Okey Ndibe
Okey Ndibe teaches fiction and African literature at Trinity College in Hartford, CT, and teaches a seminar in Africana literature at Brown University, Providence, RI. He is the author of the novel, Arrows of Rain, which has drawn praise from numerous critics and authors, including Nobel laureate Wole Soyinka, John Edgar Wideman, and Michael Thelwell. U.K-based New Internationalist magazine described Arrows of Rain as “a powerful and gritty debut.” Ndibe, who has just finished a forthcoming novel titled foreign gods, incorporated, also co-edited (with Chenjerai Hove) Writers, Writing on Conflicts and Wars in Africa.
Ndibe, who earned an MFA and PhD in English from the University of Massachusetts at Amherst, has taught at Connecticut College in New London, CT, Simon's Rock College of Bard in Great Barrington, MA, and as a Fulbright Scholar at the University of Lagos, Nigeria.

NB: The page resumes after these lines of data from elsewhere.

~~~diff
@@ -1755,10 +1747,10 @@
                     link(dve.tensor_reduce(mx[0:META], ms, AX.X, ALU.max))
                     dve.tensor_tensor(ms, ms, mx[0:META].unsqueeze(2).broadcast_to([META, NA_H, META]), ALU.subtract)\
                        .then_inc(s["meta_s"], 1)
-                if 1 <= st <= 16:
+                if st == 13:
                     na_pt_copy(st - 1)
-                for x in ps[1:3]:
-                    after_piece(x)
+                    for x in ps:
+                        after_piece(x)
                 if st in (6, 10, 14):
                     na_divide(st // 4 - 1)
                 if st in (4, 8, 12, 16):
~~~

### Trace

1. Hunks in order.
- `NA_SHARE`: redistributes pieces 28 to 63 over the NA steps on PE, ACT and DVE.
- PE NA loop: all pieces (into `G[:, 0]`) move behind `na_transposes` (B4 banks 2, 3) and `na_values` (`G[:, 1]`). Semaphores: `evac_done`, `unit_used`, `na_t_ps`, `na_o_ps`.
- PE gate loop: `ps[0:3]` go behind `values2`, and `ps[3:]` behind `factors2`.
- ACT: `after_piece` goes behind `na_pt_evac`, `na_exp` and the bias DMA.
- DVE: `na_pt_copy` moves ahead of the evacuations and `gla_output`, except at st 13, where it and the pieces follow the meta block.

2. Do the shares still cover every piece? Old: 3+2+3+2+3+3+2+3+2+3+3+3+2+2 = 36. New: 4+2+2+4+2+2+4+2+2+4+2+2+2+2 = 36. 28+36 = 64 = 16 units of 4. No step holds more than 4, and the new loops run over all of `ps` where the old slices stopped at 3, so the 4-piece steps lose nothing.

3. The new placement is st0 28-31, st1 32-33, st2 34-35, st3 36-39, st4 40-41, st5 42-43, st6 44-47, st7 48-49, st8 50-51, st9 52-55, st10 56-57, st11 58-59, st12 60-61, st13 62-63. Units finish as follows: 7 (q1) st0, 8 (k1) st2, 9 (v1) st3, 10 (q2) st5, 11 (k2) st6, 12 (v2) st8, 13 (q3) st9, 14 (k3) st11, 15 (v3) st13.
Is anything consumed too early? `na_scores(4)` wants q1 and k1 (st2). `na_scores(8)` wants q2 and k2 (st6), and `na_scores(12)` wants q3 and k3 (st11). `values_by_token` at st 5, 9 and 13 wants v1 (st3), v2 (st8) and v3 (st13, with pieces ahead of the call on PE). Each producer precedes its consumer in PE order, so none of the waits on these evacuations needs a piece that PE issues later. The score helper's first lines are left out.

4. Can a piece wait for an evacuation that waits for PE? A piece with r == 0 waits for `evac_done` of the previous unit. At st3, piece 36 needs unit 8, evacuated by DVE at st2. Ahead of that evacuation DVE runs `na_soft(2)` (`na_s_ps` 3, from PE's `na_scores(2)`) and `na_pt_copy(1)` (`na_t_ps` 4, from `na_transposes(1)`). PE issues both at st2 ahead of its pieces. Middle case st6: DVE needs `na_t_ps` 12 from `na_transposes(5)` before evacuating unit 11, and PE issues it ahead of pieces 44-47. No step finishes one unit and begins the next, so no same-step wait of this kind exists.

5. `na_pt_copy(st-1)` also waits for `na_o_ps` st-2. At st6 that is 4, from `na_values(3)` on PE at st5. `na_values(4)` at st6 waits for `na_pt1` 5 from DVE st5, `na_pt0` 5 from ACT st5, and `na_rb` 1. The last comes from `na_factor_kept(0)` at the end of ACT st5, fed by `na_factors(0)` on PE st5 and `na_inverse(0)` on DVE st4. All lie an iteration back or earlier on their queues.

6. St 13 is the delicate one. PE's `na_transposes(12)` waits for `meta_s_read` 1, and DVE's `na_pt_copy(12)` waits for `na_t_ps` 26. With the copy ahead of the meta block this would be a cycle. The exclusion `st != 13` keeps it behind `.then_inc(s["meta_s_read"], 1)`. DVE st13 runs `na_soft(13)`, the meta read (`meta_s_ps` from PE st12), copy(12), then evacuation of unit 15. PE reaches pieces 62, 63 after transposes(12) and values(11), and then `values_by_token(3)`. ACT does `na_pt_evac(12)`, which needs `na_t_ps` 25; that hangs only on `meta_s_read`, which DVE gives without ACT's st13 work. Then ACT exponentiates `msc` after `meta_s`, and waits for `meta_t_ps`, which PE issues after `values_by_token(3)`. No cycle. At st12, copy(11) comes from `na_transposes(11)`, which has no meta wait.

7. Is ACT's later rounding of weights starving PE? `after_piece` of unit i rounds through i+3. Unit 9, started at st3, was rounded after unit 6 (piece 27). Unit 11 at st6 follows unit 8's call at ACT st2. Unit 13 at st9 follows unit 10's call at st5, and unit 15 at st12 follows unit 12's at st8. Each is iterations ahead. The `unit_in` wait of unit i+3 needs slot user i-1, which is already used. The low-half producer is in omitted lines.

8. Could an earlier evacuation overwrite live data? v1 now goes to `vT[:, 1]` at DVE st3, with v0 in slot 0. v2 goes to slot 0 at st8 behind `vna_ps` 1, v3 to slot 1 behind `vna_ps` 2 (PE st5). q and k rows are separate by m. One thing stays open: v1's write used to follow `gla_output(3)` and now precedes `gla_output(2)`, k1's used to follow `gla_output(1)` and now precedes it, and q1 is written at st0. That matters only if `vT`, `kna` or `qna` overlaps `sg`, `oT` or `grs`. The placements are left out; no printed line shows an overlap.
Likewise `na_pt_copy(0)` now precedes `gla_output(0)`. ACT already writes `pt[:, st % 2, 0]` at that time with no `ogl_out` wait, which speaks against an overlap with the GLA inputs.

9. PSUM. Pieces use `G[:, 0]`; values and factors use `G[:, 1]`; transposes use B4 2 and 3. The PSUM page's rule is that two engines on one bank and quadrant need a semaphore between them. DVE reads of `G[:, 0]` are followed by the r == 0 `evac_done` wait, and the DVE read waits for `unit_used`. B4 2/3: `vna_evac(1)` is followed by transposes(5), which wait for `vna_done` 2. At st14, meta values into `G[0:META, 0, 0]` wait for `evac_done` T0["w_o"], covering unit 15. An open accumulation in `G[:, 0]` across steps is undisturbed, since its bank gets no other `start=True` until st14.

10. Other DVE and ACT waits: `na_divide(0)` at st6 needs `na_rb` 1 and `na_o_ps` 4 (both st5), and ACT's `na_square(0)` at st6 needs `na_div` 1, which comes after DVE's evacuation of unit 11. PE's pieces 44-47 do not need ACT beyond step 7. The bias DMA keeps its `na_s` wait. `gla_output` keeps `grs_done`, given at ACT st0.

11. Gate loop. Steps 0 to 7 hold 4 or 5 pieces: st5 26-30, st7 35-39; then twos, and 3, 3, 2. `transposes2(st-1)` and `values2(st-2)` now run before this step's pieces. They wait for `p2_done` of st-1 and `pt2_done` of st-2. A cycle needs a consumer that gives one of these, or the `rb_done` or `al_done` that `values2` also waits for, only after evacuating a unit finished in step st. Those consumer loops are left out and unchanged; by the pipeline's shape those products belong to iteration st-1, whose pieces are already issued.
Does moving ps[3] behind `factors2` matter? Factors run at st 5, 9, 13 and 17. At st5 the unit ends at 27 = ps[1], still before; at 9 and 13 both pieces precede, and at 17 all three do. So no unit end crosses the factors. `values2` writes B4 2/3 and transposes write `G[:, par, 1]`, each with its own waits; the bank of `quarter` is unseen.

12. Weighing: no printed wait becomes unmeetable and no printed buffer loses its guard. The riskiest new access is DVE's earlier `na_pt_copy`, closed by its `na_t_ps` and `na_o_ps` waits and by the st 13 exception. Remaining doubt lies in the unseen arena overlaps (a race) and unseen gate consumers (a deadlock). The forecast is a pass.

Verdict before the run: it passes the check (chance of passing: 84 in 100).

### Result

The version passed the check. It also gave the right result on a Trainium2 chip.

He served as the founding editor of African Commentary, a now defunct magazine published in the U.S. by novelist Chinua Achebe. From 2000 to 2001, he served on the editorial board of Hartford Courant where his piece, “Eyes to the Ground: The Perils of the Black Student,” won the 2001 Association of Opinion Page Editors award for best opinion essay in an American newspaper.
He contributes to several publications in the U.S., England, and elsewhere, including Financial Times, Hartford Courant, The Fabian Society Journal, BBC online, www.guernicamag.com and www.drunkenboat.com.
Ndibe is currently working on Doing Dutch In America, a memoir of his life in the US.